[Exercise description]: Give back only the lines in the records below from the one with "The forecast's parts" to the one with "The prediction said", both inclusive, word for word.
------ Information provided ------
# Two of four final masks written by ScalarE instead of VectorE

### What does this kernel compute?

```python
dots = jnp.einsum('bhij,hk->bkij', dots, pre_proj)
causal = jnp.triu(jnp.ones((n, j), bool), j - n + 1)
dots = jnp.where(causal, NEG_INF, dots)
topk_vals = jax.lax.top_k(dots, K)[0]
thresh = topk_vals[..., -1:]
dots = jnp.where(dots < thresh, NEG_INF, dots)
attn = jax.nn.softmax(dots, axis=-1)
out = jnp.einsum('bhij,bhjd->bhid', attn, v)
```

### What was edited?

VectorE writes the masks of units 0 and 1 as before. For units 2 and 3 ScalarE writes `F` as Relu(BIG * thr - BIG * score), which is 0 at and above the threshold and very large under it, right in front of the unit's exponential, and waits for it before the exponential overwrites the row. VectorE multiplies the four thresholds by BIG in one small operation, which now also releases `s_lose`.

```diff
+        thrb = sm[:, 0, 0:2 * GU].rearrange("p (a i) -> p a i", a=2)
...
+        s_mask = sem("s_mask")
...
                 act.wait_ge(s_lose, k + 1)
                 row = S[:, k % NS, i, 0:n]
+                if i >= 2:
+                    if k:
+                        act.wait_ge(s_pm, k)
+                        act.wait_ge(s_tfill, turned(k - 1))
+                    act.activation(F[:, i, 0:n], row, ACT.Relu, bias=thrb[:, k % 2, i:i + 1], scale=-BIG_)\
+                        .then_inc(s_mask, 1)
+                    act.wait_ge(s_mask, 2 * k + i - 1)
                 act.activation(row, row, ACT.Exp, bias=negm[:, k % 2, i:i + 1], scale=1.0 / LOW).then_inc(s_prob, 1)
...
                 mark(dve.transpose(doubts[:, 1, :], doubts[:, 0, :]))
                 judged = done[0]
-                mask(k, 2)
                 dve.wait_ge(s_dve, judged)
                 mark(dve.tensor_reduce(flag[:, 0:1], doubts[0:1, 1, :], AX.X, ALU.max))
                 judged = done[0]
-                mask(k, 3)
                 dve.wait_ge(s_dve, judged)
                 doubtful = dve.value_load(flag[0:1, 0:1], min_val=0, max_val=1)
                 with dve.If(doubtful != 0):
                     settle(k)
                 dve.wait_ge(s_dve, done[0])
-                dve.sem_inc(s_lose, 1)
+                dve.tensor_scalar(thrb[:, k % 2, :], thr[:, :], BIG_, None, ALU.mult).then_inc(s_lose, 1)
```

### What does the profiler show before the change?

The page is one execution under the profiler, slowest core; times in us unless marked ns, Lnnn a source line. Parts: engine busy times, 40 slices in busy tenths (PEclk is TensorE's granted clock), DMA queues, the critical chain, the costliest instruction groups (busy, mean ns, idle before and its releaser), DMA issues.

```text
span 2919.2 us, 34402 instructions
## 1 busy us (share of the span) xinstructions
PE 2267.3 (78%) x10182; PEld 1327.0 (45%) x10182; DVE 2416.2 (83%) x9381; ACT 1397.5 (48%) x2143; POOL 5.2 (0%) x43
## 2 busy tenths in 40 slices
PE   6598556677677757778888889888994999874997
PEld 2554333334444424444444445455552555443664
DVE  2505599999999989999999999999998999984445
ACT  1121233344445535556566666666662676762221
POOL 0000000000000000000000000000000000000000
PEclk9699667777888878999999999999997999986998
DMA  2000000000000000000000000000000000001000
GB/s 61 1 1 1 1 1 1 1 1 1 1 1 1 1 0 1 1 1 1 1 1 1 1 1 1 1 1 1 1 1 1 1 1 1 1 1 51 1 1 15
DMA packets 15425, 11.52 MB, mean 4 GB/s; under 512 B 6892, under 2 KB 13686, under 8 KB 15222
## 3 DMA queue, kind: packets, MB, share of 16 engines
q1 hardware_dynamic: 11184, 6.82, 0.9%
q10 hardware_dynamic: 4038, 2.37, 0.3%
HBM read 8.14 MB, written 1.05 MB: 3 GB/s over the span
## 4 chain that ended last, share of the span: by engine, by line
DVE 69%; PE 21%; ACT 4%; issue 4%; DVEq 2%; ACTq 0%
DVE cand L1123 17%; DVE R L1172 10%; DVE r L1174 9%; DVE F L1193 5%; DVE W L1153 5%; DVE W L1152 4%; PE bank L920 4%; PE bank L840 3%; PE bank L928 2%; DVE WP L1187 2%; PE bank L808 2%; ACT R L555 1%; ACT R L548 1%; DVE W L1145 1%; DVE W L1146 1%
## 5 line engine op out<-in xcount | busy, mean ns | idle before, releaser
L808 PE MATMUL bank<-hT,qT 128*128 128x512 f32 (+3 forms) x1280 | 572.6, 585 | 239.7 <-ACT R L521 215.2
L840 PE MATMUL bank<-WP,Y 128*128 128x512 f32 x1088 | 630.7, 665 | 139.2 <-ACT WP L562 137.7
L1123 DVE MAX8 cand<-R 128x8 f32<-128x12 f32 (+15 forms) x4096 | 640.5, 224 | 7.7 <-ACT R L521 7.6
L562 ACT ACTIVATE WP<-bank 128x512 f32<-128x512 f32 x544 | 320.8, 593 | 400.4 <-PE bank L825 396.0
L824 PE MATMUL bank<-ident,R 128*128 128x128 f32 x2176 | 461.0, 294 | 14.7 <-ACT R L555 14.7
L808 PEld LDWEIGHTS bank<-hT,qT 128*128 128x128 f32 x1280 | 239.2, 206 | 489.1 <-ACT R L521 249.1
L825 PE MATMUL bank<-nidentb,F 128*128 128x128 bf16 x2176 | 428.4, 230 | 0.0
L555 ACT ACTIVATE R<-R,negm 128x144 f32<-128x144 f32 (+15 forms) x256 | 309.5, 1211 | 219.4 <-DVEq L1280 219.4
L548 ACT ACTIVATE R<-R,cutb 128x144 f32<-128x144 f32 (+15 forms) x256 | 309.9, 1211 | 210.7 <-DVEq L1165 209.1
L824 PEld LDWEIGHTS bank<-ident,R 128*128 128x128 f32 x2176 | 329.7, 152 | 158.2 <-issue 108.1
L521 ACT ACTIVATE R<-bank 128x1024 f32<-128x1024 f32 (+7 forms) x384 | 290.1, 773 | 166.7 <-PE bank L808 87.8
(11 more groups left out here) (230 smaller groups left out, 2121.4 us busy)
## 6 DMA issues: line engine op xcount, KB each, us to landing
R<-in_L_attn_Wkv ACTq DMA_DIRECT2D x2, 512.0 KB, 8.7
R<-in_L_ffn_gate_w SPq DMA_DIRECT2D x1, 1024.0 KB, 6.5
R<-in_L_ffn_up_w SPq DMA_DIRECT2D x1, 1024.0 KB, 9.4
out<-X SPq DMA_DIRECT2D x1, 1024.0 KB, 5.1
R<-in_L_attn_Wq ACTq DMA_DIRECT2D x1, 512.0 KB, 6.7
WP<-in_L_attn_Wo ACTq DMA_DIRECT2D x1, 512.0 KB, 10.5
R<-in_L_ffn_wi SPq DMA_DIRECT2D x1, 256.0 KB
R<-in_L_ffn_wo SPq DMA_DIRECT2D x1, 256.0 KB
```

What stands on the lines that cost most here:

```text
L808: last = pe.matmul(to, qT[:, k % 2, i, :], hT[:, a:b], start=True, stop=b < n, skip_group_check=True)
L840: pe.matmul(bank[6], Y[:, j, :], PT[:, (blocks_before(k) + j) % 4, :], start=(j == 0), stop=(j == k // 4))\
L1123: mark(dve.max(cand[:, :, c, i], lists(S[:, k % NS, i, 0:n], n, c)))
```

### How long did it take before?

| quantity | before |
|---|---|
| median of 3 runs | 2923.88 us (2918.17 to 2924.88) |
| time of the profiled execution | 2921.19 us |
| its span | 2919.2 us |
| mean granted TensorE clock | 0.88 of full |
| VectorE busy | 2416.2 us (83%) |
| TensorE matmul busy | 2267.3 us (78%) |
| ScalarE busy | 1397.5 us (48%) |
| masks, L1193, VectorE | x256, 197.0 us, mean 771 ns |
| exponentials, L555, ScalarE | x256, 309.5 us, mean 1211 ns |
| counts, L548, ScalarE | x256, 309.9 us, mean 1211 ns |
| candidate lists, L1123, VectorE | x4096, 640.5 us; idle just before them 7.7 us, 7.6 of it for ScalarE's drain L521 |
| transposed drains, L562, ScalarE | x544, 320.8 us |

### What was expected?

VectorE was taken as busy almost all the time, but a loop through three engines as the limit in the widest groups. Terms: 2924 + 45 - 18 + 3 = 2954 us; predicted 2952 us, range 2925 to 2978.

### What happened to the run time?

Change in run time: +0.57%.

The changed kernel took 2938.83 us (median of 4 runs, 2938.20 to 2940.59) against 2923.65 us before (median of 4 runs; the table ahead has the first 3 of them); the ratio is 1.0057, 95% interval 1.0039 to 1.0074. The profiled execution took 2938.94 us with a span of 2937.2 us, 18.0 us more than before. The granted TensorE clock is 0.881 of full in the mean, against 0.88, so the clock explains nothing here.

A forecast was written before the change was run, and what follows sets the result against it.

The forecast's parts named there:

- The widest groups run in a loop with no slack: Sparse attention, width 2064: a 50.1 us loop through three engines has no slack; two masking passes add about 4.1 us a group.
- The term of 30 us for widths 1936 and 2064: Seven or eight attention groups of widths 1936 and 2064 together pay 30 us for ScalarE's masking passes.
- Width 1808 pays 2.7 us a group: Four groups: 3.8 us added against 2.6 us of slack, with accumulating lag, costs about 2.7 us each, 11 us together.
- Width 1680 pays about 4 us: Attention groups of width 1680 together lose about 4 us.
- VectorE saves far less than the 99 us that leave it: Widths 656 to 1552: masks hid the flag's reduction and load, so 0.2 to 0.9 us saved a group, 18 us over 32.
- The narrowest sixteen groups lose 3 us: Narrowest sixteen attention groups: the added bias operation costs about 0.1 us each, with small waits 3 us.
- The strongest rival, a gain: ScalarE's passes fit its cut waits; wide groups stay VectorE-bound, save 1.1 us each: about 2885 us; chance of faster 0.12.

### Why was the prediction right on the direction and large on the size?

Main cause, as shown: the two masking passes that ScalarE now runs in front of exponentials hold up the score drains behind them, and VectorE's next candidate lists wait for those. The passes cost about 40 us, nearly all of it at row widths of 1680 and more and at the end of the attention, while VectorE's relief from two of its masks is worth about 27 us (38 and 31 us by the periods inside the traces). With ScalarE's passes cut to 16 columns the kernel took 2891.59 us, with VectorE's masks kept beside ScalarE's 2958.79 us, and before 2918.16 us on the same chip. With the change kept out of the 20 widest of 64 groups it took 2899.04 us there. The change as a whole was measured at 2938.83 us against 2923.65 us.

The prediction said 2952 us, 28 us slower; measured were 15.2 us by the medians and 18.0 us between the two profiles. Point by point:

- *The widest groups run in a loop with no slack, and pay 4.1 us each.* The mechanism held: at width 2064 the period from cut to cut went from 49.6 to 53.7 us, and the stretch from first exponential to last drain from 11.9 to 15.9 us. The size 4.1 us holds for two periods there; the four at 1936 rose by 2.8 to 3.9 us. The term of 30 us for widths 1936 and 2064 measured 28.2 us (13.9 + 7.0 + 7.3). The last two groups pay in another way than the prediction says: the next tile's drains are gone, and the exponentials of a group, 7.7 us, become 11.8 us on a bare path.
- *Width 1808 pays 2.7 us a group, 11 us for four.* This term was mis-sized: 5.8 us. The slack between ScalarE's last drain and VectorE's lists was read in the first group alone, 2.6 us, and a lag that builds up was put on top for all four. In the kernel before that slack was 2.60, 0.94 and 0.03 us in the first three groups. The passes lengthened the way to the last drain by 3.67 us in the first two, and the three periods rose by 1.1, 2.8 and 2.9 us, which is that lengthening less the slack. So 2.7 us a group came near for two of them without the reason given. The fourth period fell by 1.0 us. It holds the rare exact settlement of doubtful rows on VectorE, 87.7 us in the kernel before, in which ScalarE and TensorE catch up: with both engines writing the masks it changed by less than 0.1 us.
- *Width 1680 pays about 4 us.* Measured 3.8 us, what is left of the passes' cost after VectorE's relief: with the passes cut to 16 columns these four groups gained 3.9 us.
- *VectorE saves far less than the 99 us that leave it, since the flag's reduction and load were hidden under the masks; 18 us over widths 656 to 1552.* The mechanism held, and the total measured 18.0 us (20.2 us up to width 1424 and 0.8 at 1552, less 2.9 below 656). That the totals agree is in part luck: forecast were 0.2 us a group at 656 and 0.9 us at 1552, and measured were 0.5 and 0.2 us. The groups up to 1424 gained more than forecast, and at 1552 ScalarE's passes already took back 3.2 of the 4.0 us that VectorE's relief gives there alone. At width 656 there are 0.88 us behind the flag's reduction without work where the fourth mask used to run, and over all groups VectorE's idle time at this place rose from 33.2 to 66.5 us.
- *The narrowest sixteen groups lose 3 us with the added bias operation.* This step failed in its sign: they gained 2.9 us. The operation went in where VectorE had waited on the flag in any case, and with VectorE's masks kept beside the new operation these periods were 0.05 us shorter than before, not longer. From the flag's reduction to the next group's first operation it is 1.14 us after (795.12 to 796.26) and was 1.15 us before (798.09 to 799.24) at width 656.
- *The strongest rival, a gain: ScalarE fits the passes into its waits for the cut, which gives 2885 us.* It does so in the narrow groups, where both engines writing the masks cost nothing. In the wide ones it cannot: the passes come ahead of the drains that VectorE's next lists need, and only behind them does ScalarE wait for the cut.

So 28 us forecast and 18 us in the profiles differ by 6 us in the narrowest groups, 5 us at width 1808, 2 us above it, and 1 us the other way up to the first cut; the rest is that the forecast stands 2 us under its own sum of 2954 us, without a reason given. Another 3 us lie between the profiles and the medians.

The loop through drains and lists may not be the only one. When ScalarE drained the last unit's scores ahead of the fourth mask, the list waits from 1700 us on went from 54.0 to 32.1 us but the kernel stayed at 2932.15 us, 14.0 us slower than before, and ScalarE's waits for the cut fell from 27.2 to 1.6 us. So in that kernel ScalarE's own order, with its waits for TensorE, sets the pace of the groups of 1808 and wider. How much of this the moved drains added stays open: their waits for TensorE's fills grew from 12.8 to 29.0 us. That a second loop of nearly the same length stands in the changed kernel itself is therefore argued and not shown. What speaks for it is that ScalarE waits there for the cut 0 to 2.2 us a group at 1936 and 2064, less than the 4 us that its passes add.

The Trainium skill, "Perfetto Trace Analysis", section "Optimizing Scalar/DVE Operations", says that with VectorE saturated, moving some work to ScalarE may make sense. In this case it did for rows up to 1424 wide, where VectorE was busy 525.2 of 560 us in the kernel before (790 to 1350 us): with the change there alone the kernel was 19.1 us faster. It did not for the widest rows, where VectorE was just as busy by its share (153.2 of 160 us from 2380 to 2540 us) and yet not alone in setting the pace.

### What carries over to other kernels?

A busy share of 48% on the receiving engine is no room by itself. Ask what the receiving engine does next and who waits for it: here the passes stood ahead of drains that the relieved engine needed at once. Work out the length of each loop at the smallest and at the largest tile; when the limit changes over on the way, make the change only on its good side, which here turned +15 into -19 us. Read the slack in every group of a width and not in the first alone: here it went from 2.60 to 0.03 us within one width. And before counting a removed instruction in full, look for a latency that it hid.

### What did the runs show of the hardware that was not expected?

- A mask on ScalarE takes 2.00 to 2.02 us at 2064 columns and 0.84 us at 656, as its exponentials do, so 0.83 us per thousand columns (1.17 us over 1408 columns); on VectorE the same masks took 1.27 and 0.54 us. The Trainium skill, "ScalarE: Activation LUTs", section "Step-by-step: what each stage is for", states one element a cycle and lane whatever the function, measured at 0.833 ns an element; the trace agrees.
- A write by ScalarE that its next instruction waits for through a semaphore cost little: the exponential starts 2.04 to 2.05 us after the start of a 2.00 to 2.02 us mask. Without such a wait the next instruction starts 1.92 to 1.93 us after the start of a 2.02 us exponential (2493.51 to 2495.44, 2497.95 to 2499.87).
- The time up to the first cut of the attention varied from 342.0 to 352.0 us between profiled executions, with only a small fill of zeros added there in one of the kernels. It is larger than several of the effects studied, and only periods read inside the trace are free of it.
------
[Task response]:
The forecast's parts named there:

- The widest groups run in a loop with no slack: Sparse attention, width 2064: a 50.1 us loop through three engines has no slack; two masking passes add about 4.1 us a group.
- The term of 30 us for widths 1936 and 2064: Seven or eight attention groups of widths 1936 and 2064 together pay 30 us for ScalarE's masking passes.
- Width 1808 pays 2.7 us a group: Four groups: 3.8 us added against 2.6 us of slack, with accumulating lag, costs about 2.7 us each, 11 us together.
- Width 1680 pays about 4 us: Attention groups of width 1680 together lose about 4 us.
- VectorE saves far less than the 99 us that leave it: Widths 656 to 1552: masks hid the flag's reduction and load, so 0.2 to 0.9 us saved a group, 18 us over 32.
- The narrowest sixteen groups lose 3 us: Narrowest sixteen attention groups: the added bias operation costs about 0.1 us each, with small waits 3 us.
- The strongest rival, a gain: ScalarE's passes fit its cut waits; wide groups stay VectorE-bound, save 1.1 us each: about 2885 us; chance of faster 0.12.

### Why was the prediction right on the direction and large on the size?

Main cause, as shown: the two masking passes that ScalarE now runs in front of exponentials hold up the score drains behind them, and VectorE's next candidate lists wait for those. The passes cost about 40 us, nearly all of it at row widths of 1680 and more and at the end of the attention, while VectorE's relief from two of its masks is worth about 27 us (38 and 31 us by the periods inside the traces). With ScalarE's passes cut to 16 columns the kernel took 2891.59 us, with VectorE's masks kept beside ScalarE's 2958.79 us, and before 2918.16 us on the same chip. With the change kept out of the 20 widest of 64 groups it took 2899.04 us there. The change as a whole was measured at 2938.83 us against 2923.65 us.

The prediction said 2952 us, 28 us slower; measured were 15.2 us by the medians and 18.0 us between the two profiles. Point by point:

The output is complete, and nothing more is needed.